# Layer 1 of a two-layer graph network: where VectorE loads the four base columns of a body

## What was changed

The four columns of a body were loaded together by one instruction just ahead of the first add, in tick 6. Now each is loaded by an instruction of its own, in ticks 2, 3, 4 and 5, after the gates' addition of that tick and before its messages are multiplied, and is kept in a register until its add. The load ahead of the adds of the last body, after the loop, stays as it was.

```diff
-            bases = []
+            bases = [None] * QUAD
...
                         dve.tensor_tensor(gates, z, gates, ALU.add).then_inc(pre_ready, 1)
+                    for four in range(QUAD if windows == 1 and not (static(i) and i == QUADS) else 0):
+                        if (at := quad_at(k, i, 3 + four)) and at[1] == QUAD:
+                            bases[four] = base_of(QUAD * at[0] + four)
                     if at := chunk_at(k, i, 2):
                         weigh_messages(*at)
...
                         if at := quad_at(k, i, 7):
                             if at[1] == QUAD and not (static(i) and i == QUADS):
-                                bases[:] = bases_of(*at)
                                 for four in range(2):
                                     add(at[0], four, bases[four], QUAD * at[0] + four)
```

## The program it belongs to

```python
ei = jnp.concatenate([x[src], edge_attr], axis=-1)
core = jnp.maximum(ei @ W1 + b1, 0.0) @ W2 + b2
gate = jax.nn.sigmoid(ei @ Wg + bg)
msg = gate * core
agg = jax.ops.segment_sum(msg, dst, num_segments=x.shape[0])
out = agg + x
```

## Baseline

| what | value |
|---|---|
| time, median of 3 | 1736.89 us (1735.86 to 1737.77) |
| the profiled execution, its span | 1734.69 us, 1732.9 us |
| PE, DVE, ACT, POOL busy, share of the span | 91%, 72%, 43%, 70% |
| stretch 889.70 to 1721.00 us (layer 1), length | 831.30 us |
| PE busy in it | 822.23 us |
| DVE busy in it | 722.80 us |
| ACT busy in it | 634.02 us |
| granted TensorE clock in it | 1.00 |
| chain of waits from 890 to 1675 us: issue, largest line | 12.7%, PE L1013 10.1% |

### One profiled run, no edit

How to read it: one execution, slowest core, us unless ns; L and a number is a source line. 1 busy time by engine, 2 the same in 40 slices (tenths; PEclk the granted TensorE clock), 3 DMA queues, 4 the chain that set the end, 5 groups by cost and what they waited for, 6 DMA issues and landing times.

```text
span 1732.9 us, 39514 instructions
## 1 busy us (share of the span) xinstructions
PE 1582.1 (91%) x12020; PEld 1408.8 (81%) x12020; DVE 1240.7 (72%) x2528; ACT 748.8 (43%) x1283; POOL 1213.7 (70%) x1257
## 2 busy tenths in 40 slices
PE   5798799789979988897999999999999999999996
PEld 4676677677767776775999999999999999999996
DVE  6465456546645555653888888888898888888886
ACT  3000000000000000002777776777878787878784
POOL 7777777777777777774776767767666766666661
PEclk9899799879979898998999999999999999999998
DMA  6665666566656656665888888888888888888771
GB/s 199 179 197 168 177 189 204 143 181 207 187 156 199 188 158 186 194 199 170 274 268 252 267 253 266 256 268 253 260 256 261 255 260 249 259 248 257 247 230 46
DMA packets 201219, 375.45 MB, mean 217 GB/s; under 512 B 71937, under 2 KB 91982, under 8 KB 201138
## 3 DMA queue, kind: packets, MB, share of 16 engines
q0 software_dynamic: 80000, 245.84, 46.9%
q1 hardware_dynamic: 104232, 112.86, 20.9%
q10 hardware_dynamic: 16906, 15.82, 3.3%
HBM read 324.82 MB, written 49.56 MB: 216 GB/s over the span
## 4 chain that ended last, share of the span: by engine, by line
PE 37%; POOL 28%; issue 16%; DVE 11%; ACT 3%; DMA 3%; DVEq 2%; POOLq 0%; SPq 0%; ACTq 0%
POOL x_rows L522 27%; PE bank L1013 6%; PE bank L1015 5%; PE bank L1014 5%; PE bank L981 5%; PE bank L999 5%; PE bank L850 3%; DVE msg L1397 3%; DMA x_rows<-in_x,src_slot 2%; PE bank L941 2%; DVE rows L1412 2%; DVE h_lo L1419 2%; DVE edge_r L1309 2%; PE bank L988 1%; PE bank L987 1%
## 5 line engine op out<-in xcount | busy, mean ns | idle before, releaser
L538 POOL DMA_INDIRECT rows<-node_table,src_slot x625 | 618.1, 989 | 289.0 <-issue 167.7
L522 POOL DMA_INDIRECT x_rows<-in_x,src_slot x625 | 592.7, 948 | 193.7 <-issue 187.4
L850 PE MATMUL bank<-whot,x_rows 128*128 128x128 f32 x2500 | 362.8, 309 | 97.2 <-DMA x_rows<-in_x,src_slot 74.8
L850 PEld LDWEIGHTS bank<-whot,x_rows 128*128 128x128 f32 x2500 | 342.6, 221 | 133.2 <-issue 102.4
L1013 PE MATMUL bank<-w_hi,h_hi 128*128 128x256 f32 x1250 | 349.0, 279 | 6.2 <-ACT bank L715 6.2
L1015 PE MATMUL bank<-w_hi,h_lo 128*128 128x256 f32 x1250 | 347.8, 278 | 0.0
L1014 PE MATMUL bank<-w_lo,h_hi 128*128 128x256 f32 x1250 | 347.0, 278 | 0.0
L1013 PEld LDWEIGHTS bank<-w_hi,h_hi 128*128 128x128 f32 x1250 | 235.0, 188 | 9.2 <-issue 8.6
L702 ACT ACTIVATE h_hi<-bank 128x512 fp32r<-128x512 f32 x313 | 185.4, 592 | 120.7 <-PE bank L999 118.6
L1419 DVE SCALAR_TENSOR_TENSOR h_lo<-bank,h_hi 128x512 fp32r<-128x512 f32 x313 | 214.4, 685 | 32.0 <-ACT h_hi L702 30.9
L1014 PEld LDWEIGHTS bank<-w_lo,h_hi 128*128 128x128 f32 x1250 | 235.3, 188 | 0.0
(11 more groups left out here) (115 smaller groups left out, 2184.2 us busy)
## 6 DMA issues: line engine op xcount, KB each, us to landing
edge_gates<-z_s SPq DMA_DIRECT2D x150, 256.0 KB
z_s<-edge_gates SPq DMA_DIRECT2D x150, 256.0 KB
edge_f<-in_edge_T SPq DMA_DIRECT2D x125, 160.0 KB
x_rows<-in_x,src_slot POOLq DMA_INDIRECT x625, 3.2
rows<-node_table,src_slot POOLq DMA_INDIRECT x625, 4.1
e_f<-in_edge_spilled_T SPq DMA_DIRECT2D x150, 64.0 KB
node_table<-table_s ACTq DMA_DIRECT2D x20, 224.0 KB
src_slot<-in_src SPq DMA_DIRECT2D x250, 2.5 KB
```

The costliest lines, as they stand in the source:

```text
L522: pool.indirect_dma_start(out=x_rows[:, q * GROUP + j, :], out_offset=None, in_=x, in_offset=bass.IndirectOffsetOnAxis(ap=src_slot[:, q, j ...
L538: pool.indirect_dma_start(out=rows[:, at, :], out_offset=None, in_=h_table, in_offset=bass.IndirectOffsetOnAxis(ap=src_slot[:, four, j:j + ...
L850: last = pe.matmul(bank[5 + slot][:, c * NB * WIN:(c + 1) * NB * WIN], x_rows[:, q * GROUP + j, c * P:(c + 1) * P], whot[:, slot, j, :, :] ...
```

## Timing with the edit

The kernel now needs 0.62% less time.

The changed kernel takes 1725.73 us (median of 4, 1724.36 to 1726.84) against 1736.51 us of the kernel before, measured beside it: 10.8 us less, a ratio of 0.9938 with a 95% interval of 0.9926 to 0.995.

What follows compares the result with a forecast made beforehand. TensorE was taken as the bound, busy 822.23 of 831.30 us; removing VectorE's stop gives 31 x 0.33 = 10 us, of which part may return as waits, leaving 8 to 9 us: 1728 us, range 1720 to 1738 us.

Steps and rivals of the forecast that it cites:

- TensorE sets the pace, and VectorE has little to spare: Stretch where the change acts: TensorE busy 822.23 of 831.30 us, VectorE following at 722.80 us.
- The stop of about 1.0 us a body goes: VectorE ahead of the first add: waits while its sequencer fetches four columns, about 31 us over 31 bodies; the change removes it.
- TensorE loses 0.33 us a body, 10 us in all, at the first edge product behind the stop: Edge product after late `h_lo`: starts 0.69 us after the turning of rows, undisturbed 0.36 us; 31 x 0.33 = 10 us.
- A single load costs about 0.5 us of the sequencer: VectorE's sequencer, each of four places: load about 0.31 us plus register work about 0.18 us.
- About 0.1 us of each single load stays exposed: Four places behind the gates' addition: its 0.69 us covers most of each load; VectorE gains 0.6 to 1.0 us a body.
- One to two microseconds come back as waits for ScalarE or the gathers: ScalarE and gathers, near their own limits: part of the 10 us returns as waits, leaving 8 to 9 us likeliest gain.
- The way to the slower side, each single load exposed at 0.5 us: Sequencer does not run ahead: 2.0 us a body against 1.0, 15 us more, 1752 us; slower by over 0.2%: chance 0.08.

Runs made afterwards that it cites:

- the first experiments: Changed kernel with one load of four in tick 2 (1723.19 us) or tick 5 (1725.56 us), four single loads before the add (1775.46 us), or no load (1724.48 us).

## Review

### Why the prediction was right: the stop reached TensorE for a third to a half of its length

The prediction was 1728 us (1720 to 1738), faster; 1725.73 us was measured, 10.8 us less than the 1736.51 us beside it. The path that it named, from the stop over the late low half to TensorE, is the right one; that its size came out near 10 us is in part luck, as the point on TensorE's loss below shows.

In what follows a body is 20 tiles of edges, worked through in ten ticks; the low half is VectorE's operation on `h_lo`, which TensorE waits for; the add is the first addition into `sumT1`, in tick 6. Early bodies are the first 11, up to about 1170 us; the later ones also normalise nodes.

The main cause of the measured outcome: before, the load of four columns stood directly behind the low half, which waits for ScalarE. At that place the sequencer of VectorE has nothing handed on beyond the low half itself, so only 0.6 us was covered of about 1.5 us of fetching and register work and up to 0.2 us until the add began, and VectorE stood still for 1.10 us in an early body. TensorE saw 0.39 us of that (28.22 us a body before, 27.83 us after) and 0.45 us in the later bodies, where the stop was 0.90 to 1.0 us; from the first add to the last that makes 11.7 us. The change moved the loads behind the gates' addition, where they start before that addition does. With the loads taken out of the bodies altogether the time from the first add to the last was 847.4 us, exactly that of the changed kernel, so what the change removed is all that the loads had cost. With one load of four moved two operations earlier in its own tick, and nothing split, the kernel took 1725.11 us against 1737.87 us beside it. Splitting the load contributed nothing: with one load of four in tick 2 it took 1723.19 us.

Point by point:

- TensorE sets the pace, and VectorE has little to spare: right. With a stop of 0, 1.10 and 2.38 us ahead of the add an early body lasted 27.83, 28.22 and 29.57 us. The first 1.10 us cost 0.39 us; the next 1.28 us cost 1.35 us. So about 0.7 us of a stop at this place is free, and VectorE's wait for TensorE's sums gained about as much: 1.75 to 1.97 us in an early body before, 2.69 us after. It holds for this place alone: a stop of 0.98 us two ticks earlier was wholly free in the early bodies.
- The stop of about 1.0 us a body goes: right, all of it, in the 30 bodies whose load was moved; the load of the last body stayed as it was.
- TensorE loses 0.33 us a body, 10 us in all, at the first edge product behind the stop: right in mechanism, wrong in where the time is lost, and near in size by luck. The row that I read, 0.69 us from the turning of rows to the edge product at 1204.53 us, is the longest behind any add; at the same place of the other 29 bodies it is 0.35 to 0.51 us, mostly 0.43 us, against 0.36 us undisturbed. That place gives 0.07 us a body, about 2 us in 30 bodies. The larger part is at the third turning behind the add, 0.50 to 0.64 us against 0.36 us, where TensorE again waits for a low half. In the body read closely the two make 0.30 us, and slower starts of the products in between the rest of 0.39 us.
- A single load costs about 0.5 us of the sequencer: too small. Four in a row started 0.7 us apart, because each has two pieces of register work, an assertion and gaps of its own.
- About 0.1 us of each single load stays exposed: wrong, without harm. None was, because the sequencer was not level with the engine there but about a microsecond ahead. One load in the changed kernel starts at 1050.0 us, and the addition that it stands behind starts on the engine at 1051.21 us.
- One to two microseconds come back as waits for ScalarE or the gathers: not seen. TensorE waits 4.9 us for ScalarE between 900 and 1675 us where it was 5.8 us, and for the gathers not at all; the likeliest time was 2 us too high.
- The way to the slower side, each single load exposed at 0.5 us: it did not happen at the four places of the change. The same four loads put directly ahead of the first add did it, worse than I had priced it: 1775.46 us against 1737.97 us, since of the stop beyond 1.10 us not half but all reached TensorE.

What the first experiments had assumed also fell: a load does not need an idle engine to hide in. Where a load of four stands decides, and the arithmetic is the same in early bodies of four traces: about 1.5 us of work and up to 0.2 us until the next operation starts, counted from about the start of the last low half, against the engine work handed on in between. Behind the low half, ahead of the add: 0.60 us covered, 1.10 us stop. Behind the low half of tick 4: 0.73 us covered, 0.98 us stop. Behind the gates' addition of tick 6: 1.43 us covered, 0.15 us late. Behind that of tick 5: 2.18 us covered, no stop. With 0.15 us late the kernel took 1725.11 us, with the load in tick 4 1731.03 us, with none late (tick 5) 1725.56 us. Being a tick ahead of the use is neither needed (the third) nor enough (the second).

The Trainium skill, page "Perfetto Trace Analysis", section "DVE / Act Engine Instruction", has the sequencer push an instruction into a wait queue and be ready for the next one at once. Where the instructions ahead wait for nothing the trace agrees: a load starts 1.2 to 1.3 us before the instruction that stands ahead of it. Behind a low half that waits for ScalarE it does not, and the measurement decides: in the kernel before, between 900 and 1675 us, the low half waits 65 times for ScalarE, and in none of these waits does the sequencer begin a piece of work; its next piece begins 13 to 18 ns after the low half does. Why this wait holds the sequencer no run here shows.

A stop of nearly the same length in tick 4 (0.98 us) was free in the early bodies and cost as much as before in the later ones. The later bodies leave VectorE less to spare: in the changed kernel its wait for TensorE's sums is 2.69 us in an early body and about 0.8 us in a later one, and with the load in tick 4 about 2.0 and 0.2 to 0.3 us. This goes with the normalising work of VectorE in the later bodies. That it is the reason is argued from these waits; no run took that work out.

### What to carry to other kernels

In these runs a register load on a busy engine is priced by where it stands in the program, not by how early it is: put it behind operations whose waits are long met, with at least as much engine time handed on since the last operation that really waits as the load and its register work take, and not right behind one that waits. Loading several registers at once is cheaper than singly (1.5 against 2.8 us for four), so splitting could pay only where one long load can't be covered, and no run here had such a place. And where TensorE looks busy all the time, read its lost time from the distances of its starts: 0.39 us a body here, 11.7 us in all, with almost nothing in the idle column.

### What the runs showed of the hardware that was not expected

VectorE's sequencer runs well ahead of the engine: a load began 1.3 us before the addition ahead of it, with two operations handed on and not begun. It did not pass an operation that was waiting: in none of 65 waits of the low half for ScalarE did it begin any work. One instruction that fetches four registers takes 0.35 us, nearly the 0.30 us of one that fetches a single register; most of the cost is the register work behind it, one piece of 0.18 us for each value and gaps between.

**DIRECTIONS FOR THIS TASK**
In the listing above, locate the line containing "us likeliest gain." and the line containing "Runs made afterwards", then transcribe both and every line between them verbatim.

**SOLUTION TO THIS TASK**
- One to two microseconds come back as waits for ScalarE or the gathers: ScalarE and gathers, near their own limits: part of the 10 us returns as waits, leaving 8 to 9 us likeliest gain.
- The way to the slower side, each single load exposed at 0.5 us: Sequencer does not run ahead: 2.0 us a body against 1.0, 15 us more, 1752 us; slower by over 0.2%: chance 0.08.

Runs made afterwards that it cites:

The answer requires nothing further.